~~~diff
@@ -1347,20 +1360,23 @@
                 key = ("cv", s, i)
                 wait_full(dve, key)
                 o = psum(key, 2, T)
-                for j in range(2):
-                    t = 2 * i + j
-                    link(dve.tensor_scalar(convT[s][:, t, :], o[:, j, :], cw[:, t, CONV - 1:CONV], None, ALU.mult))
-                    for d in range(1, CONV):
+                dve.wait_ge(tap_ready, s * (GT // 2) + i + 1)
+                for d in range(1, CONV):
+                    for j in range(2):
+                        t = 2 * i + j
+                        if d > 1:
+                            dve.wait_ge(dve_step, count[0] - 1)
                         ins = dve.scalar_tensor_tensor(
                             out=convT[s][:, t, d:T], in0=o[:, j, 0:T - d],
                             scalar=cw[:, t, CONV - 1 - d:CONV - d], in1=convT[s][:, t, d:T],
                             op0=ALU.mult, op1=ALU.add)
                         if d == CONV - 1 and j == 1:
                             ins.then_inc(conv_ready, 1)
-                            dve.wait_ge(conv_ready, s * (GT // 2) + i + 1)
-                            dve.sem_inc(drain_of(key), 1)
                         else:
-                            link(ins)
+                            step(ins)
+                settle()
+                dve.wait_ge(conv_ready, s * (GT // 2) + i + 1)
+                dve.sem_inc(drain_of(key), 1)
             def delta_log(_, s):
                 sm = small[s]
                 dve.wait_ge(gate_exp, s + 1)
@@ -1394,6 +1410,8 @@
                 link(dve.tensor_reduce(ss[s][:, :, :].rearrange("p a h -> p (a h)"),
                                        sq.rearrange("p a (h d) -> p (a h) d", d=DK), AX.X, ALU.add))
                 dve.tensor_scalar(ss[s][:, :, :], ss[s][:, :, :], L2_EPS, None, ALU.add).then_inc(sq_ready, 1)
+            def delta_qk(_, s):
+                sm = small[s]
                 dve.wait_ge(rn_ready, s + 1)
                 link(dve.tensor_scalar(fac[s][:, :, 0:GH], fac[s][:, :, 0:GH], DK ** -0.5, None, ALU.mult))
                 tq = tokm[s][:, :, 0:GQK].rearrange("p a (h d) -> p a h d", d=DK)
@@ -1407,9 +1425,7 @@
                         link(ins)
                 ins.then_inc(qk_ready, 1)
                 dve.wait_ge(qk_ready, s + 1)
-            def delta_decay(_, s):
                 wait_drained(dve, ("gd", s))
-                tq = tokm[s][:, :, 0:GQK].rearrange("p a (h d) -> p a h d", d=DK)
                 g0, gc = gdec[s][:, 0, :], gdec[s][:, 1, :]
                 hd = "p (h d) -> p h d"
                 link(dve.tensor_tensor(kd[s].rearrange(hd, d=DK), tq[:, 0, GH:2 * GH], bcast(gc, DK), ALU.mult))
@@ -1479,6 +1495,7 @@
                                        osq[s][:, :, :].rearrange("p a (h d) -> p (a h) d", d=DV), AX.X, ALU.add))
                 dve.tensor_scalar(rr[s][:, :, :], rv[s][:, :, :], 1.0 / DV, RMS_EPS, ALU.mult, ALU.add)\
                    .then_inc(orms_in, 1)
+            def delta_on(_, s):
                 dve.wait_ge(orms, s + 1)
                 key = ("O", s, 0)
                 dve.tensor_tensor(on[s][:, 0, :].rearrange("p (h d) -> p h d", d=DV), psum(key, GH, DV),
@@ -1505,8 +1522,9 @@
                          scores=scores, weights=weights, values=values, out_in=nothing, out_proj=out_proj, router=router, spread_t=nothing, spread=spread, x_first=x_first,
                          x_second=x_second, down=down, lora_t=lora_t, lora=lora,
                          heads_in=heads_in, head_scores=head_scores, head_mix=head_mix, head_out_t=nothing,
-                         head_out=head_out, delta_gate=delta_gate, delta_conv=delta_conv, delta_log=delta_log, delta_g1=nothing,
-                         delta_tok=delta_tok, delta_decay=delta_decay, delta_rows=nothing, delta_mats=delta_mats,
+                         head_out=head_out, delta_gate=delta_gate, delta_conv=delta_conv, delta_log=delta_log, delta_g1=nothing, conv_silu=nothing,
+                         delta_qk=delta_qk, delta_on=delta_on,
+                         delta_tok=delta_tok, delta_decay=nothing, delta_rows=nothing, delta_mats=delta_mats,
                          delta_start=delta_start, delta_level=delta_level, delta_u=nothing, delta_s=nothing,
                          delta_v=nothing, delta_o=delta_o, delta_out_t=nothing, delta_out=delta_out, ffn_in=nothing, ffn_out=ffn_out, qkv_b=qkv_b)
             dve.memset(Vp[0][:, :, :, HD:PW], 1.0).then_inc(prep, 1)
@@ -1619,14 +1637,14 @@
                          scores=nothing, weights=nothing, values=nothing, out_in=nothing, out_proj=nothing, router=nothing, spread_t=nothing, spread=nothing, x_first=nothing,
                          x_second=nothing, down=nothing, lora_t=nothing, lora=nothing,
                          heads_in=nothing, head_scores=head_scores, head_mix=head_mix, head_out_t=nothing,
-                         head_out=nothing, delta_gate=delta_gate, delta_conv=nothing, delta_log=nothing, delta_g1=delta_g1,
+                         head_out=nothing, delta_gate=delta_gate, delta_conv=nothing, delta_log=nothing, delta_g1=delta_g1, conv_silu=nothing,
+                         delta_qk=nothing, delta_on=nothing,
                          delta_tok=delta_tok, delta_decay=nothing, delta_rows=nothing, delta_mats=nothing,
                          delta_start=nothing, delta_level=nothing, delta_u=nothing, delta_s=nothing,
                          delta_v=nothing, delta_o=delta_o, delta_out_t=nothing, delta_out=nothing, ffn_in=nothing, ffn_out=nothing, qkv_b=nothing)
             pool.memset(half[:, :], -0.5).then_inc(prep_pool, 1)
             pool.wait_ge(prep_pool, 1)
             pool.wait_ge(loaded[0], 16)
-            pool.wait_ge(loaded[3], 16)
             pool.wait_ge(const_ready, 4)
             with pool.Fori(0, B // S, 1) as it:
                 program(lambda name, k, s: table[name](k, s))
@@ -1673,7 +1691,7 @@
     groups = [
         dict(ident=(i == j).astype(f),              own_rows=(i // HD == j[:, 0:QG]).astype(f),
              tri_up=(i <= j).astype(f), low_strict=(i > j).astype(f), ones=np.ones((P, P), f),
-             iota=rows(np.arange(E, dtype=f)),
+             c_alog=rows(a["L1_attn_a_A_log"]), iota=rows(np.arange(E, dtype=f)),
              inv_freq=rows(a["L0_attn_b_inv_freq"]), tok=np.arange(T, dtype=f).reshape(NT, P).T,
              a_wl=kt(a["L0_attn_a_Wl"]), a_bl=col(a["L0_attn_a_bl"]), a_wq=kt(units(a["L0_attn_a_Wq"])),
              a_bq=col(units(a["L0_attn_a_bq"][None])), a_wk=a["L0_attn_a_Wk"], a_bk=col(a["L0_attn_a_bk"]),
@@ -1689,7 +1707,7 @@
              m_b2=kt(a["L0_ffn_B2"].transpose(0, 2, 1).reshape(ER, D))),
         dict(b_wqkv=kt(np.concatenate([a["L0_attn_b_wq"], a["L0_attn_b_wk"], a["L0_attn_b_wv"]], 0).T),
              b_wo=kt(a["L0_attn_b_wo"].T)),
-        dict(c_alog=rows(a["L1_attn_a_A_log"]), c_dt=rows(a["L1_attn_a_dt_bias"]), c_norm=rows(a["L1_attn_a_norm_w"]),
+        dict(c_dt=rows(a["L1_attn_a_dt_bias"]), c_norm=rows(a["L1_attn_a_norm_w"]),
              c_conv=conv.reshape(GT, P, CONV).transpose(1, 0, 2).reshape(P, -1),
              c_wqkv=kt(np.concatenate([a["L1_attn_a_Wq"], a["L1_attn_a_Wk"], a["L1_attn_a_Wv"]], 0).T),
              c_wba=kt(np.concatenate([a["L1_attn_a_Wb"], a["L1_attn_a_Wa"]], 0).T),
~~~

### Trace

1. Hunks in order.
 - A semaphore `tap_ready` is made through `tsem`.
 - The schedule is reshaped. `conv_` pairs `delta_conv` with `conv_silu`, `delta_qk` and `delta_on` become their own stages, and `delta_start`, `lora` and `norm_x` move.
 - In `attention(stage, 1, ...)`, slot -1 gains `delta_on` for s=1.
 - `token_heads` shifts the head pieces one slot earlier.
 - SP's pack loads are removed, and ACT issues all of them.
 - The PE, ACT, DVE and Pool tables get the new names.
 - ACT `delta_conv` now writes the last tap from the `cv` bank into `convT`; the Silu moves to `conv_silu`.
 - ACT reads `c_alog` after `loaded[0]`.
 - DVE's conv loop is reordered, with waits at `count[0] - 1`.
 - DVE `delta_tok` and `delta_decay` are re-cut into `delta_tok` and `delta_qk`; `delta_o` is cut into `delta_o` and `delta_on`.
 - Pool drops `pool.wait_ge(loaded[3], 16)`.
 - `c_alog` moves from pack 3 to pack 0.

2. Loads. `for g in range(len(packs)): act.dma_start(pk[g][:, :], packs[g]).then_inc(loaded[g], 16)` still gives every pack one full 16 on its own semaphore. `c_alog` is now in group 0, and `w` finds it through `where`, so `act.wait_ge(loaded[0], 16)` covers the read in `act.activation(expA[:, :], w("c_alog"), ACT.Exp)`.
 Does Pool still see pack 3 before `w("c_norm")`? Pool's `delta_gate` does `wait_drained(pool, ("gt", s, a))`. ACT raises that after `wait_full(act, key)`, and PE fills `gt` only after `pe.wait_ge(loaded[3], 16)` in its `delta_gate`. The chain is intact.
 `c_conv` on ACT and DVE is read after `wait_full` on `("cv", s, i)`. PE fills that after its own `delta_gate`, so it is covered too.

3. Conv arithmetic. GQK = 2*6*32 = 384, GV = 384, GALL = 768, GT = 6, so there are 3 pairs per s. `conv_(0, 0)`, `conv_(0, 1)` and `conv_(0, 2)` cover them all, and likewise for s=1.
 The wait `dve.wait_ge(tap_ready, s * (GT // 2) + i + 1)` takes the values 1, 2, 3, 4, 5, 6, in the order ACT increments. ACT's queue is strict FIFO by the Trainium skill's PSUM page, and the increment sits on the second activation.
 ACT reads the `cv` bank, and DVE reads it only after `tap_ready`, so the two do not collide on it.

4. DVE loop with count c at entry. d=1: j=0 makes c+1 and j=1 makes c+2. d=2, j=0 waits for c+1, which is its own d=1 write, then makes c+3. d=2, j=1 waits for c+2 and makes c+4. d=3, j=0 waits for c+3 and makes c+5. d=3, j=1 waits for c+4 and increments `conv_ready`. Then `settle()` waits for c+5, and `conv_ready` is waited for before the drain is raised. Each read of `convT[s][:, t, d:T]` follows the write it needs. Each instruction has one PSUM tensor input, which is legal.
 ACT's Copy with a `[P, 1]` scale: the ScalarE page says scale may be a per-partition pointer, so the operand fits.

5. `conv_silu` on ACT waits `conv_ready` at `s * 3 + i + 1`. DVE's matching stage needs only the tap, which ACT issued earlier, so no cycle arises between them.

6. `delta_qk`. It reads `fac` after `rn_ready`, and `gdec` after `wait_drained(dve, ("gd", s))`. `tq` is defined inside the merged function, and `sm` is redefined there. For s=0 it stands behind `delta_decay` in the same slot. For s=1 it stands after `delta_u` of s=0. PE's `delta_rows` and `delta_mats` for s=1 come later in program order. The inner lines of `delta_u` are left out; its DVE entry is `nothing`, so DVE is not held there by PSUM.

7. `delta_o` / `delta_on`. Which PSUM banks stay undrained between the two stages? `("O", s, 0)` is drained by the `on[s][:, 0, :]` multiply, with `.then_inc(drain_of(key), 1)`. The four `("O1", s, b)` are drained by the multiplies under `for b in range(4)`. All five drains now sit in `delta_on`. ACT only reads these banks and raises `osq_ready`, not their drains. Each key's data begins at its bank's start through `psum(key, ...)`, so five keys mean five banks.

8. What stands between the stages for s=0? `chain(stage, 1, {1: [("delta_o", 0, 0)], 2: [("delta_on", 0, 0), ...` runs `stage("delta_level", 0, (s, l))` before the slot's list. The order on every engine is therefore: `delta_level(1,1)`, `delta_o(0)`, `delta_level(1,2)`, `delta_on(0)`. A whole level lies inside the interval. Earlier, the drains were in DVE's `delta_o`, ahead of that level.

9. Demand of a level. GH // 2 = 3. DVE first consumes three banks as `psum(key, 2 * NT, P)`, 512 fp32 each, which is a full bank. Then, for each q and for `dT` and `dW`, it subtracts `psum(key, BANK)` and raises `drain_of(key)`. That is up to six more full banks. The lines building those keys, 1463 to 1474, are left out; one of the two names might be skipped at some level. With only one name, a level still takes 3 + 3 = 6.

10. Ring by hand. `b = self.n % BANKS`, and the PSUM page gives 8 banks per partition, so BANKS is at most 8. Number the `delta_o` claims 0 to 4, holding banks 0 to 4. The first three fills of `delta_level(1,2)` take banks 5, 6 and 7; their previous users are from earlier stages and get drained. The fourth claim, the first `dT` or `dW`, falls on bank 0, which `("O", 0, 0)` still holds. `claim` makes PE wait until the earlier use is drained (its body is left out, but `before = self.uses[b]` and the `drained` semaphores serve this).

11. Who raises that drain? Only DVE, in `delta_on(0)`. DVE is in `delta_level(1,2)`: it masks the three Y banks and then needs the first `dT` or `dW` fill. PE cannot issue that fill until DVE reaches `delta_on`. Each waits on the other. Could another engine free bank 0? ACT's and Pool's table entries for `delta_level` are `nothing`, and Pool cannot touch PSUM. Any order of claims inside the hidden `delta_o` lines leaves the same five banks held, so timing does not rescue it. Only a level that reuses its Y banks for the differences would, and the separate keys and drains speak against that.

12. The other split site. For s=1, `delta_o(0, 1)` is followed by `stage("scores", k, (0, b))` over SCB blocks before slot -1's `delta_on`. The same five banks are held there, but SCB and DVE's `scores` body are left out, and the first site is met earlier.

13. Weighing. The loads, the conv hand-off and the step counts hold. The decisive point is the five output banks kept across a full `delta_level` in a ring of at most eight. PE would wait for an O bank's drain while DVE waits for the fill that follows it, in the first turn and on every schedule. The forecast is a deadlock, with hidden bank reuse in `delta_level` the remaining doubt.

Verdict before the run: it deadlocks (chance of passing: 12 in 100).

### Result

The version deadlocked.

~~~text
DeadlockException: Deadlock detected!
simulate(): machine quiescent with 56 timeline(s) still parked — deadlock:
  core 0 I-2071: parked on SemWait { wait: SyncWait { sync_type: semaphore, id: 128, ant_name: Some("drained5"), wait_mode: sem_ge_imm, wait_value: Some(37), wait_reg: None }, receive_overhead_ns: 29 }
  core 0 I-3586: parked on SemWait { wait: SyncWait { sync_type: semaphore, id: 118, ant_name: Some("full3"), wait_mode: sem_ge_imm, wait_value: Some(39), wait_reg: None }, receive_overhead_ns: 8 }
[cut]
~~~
========
## PROBLEM TO SOLVE
The expected answer is a copy of each line in the records that holds the word "moves".

## FINAL ANSWER
 - ACT `delta_conv` now writes the last tap from the `cv` bank into `convT`; the Silu moves to `conv_silu`.
 - `c_alog` moves from pack 3 to pack 0.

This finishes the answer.